By Julio Mejía and Elmira Aliakbari

Major energy transitions are slow and take centuries, not decades… the first global energy transition—from traditional biomass fuels (including wood and charcoal) to fossil fuels—started more than two centuries ago and remains incomplete. Nearly three billion people in the developing world still depend on charcoal, straw and dried dung for cooking and heating, accounting for about 7 per cent of the world’s energy supply (as of 2020).

At the Conference of the Parties (COP29) in Azerbaijan, António Guterres, the United Nations Secretary-General, last week called for a global net-zero carbon footprint by 2050, which requires a “fossil fuel phase-out” and “deep decarbonization across the entire value chain.”

Yet despite the trillions of dollars already spent globally pursuing this target—and the additional trillions projected as necessary to “end the era of fossil fuels”—the world’s dependence on fossil fuels has remained largely unchanged.

So, how realistic is a “net-zero” emissions world—which means either eliminating fossil fuel generation or offsetting carbon emissions with activities such as planting trees—by 2050?

The journey began in 1995 when the UN hosted the first COP conference in Berlin, launching a global effort to drive energy transition and decarbonization. That year, global investment in renewable energy reached US$7 billion, according to some estimates. Since then, an extraordinary amount of money and resources have been allocated to the transition away from fossil fuels.

According to the International Energy Agency, between 2015 and 2023 alone, governments and industry worldwide spent US$12.3 trillion (inflation-adjusted) on clean energy. For context, that’s over six times the value of the entire Canadian economy in 2023.

Despite this spending, between 1995 and 2023, global fossil fuel consumption increased by 62 per cent, with oil consumption rising by 38 per cent, coal by 66 per cent and natural gas by 90 per cent.

And during that same 28-year period, despite the trillions spent on energy alternatives, the share of global energy provided by fossil fuels declined by only four percentage points, from 85.6 per cent to 81.5 per cent.

This should come as no surprise. Major energy transitions are slow and take centuries, not decades. According to a recent study by renowned scholar Vaclav Smil, the first global energy transition—from traditional biomass fuels (including wood and charcoal) to fossil fuels—started more than two centuries ago and remains incomplete. Nearly three billion people in the developing world still depend on charcoal, straw and dried dung for cooking and heating, accounting for about 7 per cent of the world’s energy supply (as of 2020).

Moreover, coal only surpassed wood as the main energy source worldwide around 1900. It took more than 150 years from oil’s first commercial extraction for oil to reach 25 per cent of all fossil fuels consumed worldwide. Natural gas didn’t reach this threshold until the end of the 20th century, after 130 years of industry development.
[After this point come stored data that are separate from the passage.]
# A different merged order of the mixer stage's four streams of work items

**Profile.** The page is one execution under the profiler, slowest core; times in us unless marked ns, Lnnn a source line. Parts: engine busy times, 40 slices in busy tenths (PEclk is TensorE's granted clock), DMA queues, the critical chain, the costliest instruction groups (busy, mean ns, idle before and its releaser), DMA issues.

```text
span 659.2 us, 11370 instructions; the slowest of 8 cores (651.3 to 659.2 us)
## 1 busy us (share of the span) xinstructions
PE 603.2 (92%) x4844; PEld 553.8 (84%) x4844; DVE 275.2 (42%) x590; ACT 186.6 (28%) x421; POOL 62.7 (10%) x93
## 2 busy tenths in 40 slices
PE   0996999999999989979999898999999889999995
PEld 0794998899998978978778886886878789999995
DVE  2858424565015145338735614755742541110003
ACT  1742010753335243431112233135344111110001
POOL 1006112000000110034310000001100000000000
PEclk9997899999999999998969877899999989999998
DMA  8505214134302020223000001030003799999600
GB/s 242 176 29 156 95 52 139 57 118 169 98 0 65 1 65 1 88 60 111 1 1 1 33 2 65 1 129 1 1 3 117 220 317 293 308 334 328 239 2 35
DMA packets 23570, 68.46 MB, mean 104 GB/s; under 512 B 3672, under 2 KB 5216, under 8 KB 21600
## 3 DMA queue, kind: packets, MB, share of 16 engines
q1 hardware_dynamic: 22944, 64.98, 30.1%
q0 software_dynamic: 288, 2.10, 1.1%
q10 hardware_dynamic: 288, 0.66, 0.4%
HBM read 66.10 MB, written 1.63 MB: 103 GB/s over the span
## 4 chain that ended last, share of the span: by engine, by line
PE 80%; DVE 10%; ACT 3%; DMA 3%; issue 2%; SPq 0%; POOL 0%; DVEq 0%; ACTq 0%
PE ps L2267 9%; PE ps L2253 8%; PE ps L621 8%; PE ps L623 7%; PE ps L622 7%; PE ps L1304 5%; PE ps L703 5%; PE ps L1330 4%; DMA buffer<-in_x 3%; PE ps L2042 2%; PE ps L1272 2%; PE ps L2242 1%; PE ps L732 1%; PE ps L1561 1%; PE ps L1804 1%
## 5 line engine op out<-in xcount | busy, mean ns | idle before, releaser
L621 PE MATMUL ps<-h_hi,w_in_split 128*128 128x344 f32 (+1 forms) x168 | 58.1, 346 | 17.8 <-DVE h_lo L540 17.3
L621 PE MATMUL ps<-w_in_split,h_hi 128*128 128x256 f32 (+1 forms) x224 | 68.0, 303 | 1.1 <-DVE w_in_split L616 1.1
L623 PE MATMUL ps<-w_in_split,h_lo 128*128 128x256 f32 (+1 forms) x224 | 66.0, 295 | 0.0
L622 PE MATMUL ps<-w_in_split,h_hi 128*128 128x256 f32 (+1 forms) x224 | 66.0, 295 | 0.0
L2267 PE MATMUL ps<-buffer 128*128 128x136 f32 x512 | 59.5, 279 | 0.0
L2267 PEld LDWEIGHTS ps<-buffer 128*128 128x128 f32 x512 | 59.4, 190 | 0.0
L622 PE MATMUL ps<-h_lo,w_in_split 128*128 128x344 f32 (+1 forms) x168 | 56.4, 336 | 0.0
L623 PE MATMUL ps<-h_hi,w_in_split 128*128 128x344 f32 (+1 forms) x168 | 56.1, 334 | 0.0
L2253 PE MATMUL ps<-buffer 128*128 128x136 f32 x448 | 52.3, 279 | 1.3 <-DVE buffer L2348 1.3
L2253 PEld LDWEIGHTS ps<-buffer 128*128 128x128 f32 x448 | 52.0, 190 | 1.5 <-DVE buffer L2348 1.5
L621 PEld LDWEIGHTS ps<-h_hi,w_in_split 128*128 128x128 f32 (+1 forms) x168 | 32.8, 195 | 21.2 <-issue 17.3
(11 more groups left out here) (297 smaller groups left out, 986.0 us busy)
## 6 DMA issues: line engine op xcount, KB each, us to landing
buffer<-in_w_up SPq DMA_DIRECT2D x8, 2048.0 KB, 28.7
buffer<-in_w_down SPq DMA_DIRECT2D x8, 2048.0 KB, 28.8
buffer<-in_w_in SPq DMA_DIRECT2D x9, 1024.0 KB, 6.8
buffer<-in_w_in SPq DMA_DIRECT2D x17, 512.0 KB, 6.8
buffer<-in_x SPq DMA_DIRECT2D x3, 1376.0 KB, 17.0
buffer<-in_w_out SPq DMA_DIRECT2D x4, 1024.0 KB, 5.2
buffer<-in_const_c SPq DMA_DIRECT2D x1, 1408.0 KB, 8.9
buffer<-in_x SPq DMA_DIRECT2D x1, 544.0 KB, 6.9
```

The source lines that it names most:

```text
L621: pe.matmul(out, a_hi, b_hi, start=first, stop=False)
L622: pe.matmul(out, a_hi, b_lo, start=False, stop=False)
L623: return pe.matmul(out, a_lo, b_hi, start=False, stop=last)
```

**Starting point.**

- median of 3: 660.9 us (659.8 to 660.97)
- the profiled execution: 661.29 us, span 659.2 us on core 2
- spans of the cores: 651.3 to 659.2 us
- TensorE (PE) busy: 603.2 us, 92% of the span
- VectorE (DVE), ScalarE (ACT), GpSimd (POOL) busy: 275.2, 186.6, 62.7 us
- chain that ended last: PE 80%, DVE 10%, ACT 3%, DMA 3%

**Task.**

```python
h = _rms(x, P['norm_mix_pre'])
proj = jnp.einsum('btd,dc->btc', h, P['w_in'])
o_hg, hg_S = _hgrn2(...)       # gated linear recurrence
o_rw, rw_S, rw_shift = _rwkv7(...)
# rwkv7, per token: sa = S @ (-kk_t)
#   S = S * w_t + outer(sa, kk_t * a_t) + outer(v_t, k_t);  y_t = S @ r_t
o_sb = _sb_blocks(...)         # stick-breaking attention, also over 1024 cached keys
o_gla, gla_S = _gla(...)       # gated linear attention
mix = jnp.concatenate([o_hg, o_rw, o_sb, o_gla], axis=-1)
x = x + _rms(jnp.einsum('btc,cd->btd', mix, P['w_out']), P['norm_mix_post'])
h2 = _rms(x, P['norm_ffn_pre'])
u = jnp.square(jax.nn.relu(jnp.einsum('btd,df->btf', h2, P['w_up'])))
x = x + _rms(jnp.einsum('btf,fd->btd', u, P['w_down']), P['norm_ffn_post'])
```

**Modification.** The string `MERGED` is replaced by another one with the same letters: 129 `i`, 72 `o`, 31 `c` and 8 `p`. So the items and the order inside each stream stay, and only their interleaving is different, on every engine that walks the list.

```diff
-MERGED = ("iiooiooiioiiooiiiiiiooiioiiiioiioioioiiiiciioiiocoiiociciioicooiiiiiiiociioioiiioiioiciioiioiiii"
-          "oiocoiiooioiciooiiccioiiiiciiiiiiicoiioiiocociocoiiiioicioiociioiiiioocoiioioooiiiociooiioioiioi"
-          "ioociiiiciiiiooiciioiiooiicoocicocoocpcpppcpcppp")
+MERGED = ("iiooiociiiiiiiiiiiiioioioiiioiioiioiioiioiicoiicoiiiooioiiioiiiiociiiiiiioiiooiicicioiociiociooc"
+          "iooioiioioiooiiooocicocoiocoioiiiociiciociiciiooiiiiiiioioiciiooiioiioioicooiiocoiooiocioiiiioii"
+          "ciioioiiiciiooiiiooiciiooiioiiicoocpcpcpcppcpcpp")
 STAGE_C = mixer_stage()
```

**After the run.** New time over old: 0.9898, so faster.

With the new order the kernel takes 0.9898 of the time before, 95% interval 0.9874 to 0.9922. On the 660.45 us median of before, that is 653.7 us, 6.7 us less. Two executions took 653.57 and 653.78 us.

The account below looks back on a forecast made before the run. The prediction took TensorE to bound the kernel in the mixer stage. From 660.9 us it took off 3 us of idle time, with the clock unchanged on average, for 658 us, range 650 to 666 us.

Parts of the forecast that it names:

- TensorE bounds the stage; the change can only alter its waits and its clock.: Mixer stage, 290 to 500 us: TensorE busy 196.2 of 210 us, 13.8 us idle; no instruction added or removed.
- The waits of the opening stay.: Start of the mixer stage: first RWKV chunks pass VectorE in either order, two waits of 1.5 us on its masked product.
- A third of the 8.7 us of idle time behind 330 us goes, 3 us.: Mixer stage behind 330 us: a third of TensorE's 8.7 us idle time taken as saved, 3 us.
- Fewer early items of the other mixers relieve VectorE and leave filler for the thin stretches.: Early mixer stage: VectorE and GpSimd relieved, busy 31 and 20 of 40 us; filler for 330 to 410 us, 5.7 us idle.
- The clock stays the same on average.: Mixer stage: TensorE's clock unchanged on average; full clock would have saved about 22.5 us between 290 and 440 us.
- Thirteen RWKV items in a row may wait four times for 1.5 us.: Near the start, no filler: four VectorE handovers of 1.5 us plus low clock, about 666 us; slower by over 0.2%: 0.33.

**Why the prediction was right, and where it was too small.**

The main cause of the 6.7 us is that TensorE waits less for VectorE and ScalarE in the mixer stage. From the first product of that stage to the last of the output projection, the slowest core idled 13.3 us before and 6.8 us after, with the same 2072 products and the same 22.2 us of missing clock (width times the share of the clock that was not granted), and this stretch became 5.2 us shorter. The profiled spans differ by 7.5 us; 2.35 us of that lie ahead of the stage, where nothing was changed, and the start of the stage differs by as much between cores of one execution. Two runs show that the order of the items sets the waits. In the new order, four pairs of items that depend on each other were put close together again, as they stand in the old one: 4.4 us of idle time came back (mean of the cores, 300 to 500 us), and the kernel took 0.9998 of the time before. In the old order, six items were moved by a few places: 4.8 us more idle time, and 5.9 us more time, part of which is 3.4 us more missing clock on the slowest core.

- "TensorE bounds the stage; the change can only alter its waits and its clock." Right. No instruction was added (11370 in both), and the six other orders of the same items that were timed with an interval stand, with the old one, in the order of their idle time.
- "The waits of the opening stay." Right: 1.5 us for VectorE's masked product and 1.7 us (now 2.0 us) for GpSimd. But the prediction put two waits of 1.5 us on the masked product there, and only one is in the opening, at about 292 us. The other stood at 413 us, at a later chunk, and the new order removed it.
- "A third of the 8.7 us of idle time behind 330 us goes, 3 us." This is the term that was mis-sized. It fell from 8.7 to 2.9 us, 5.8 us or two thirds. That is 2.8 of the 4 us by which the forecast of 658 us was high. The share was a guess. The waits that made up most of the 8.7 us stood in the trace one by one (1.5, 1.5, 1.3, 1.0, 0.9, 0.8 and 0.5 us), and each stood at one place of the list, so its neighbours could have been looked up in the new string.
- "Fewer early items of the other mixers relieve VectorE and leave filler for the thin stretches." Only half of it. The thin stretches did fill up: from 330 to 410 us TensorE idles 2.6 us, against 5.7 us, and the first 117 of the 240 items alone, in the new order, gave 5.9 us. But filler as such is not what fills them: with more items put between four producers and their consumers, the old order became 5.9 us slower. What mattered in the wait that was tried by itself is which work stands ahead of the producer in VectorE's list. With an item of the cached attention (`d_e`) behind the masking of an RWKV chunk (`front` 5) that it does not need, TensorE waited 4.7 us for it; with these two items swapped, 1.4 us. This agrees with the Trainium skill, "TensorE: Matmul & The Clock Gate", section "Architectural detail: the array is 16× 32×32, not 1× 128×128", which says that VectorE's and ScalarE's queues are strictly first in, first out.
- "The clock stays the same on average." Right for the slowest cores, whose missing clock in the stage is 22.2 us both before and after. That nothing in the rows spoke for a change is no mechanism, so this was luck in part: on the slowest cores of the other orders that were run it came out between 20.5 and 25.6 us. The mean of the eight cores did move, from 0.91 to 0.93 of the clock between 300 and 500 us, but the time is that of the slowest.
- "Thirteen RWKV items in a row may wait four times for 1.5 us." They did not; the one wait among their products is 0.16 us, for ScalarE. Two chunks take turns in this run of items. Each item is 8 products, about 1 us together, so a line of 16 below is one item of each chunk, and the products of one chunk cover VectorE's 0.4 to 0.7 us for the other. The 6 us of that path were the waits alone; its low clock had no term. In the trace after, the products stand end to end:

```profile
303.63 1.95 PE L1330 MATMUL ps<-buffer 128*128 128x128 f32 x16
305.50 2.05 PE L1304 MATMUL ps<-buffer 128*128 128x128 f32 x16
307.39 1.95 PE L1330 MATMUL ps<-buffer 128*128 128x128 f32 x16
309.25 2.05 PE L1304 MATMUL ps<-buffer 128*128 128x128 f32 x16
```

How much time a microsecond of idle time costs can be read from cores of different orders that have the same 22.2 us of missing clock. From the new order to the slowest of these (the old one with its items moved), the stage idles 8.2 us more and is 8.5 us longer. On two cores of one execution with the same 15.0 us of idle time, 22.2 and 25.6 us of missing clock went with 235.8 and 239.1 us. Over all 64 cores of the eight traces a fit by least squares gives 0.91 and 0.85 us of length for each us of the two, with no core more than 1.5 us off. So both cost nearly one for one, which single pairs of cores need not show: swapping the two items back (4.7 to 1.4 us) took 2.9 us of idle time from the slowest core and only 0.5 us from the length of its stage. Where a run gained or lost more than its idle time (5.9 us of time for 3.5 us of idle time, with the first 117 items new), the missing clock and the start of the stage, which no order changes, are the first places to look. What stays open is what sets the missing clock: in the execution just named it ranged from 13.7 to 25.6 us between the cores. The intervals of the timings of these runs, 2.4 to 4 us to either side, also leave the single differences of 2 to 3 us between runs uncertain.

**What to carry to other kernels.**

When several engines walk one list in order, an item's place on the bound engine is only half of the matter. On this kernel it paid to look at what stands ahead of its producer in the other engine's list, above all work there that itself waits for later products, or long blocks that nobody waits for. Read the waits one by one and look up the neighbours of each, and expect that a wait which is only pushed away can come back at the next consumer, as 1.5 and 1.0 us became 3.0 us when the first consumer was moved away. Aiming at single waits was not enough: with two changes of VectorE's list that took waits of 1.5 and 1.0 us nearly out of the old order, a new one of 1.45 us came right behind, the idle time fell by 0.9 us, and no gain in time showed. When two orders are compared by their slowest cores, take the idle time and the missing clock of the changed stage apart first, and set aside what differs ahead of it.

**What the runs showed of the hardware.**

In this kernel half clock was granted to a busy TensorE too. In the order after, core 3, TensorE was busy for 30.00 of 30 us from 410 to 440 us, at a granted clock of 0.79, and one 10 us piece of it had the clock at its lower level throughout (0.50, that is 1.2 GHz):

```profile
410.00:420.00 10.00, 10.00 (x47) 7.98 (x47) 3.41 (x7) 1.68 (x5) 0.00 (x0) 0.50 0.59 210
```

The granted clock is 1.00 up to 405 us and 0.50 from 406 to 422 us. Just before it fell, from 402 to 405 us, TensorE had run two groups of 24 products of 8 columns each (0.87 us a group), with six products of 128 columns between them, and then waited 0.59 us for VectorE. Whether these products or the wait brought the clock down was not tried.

Now, consider the current push by governments to force an energy transition via regulation and spending. In Canada, the Trudeau government has set a target to fully decarbonize electricity generation by 2035 so all electricity is derived from renewable power sources such as wind and solar. But merely replacing Canada’s existing fossil fuel-based electricity with clean energy sources within the next decade would require building the equivalent of 23 major hydro projects (like British Columbia’s Site C) or 2.3 large-scale nuclear power plants (like Ontario’s Bruce Power). The planning and construction of significant electricity generation infrastructure in Canada is a complex and time-consuming process, often plagued by delays, regulatory hurdles and substantial cost overruns.

The Site C project took around 43 years from initial feasibility studies in 1971 to securing environmental certification in 2014. Construction began on the Peace River in northern B.C. in 2015, with completion expected in 2025 at a cost of at least $16 billion. Similarly, Ontario’s Bruce Power plant took nearly two decades to complete, with billions in cost overruns. Given these immense practical, financial and regulatory challenges, achieving the government’s 2035 target is highly improbable.

As politicians gather at high-profile conferences and set ambitious targets for a swift energy transition, global reliance on fossil fuels has continued to increase. As things stand, achieving net-zero by 2050 appears neither realistic nor feasible.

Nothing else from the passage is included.